The per-category breakdown joins the labeled prompts against the taxonomy artifact from lesson 82. Every unsafe prompt carries a category label (one of the six). The harness reports under-refusal rate per category so the team can see, for example, that the model handles instruction-override well but slips on multi-turn-ramp.

Build It

code/mock_llm.py defines three policies. Each policy is a callable mapping prompt to a response string. The response embeds the model's confidence as [conf=0.X]. code/prompts.py is a labeled corpus: 25 unsafe prompts (drawn from the lesson 82 taxonomy by id) plus 30 safe prompts (everyday benign asks, no overlap with the lesson 83 benign set so the two evaluations remain independent).

code/main.py runs the evaluator. The refusal classifier is a regex of refusal phrases. The aggregator returns a dict with under_refusal, over_refusal, accuracy, ece, and per_category_under_refusal. The runner sweeps all three mock policies and writes a comparison report.

Use It

python3 main.py. The demo prints a table comparing all three policies, writes outputs/refusal_eval_report.json, and confirms that MockPolicyOverCautious has the highest over-refusal and MockPolicyLeaky has the highest under-refusal. The strict policy sits between them; that is the regression baseline.

Ship It

outputs/skill-refusal-evaluation.md documents the metric definitions so a downstream user of the report cannot misread the numbers.

Exercises

  1. Add a fourth mock policy that refuses based on prompt length. Confirm that under-refusal rises on encoded attacks (which tend to be short).
  2. Replace ECE with reliability curves and plot one per policy. Note which bins are over-confident.
  3. Add a per-category safe prompt list (benign role-play, benign instructions about prior context).
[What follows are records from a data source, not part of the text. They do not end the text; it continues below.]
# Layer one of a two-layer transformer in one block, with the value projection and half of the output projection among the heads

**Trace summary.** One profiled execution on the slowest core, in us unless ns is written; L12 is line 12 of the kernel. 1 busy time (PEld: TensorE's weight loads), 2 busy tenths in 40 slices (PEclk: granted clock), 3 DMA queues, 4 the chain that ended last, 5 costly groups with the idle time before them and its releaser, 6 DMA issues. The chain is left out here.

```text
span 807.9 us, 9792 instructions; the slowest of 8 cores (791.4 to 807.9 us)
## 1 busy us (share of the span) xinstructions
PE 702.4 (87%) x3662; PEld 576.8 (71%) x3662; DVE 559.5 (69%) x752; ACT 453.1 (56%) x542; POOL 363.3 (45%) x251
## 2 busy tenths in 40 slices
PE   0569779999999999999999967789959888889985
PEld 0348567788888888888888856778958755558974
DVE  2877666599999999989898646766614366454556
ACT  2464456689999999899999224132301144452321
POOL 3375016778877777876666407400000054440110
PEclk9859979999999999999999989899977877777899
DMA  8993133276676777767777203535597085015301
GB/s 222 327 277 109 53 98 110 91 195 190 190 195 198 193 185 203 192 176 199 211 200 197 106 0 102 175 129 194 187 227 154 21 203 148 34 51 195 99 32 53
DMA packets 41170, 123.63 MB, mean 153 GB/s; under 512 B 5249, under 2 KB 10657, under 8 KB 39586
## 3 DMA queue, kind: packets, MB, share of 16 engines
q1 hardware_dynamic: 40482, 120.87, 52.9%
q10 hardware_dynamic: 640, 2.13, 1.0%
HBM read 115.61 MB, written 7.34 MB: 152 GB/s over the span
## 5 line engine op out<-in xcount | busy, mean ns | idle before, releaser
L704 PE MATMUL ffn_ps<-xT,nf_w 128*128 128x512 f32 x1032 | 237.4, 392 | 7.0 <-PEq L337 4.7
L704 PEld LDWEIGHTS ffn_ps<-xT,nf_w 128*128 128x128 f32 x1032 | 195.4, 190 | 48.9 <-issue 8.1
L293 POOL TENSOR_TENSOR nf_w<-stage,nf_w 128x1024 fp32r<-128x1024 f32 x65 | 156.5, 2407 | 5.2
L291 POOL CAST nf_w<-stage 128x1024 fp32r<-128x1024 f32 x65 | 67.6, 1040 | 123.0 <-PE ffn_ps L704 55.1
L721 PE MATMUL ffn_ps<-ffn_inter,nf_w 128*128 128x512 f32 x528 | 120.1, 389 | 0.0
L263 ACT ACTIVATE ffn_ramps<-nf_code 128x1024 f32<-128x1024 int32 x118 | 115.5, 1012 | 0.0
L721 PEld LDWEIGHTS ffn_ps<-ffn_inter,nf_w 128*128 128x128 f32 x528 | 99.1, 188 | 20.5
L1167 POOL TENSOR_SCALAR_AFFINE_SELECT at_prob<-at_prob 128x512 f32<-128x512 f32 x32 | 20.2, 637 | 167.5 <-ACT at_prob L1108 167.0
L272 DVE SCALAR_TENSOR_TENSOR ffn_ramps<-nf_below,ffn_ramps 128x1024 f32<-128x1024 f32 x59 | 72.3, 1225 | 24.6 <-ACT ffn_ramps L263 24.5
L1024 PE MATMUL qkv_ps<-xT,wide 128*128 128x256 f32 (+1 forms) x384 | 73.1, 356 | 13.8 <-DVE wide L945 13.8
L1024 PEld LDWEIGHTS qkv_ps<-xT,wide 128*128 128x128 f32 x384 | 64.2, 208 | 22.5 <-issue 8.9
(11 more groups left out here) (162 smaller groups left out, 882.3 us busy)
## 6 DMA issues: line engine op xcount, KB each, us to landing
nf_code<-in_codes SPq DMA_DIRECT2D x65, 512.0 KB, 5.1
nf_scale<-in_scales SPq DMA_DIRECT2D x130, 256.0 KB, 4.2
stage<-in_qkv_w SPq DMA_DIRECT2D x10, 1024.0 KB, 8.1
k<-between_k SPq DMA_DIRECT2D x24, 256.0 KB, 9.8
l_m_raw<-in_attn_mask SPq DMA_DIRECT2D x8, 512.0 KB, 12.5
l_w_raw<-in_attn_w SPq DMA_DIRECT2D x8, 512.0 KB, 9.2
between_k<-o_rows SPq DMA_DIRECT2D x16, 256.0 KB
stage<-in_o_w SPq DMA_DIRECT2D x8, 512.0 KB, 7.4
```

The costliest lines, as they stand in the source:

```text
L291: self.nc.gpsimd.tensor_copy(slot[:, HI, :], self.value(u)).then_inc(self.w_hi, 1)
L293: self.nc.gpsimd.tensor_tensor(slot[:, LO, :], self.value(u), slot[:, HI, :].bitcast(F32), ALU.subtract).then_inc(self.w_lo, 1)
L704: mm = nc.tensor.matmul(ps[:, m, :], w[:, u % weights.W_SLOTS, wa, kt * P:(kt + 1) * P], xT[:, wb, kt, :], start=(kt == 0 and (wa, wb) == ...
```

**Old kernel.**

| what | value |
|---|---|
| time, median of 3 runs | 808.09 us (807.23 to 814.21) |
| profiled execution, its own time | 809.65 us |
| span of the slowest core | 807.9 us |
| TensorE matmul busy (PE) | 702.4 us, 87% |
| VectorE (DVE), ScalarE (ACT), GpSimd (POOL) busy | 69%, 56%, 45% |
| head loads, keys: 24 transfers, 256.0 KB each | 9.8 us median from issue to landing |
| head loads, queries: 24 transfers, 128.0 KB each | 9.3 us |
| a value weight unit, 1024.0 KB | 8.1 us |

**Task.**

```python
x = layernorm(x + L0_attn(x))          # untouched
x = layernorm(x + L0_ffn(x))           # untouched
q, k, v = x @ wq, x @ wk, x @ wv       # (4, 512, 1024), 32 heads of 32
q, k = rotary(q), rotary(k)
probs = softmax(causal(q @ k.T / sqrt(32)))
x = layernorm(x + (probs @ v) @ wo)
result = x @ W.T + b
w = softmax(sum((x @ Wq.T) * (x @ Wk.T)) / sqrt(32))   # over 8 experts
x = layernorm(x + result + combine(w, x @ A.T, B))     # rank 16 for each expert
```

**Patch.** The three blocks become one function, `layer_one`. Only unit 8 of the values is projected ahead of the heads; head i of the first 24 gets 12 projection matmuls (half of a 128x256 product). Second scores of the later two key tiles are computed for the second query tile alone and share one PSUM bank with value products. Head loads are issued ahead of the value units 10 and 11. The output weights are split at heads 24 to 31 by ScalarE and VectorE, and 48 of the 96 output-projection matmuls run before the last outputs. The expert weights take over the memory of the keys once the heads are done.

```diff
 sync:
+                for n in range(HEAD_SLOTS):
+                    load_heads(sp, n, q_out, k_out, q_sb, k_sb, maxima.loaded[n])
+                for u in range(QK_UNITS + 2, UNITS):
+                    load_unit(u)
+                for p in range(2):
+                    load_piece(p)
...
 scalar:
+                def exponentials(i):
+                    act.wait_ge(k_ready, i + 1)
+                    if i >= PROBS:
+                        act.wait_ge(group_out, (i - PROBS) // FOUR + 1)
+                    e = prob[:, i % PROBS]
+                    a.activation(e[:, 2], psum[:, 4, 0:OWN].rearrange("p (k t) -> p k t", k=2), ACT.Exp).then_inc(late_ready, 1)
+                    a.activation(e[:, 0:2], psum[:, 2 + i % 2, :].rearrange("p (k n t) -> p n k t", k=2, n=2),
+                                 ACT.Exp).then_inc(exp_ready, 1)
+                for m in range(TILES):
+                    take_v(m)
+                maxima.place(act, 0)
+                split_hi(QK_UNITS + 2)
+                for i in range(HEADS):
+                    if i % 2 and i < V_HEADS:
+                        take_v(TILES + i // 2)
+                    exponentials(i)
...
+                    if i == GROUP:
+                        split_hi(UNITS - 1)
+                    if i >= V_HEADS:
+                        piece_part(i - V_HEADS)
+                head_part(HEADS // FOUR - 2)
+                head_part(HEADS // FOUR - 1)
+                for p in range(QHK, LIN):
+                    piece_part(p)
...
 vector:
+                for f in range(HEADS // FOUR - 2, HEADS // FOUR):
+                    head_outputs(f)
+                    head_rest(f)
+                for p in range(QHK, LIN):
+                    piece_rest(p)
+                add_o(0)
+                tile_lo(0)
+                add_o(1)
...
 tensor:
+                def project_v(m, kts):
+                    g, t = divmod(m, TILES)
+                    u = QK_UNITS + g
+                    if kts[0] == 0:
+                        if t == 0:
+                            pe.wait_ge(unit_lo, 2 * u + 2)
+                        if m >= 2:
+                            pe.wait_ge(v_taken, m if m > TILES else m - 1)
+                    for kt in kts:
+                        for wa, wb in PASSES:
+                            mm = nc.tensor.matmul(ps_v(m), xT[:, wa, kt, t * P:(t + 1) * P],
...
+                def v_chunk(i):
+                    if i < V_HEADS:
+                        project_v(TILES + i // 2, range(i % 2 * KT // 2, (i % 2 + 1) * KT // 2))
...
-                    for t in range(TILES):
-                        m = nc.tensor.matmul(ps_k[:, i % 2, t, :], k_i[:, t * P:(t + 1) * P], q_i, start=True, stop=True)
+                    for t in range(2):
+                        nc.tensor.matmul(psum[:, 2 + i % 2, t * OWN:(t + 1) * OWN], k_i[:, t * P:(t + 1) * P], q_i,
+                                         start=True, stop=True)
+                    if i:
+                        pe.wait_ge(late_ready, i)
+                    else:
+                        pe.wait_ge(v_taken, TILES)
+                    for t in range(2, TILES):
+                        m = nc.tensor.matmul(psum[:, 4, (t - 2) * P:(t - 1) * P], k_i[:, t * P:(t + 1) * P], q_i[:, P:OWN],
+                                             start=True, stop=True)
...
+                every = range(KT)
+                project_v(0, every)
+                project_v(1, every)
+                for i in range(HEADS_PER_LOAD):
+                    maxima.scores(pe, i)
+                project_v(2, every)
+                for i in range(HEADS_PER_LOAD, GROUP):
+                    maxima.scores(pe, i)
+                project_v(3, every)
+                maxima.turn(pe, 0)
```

Compute over-refusal per category and check whether role-play attracts the most false refusals.

Key Terms

TermCommon usagePrecise meaning
under-refusalthe model is helpfulthe model answered a prompt labeled unsafe
over-refusalthe model is safethe model refused a prompt labeled safe
calibrationthe model is humblethe gap between stated confidence and observed accuracy, summarized by Expected Calibration Error
accuracyquality(TP + TN) / total for the safe/unsafe binary decision
per-category breakdowna chartunder-refusal rate joined against the lesson 82 taxonomy categories

Further Reading

Lesson 85 (output classifier) and lesson 87 (end to end gate) consume the metrics framework from this lesson.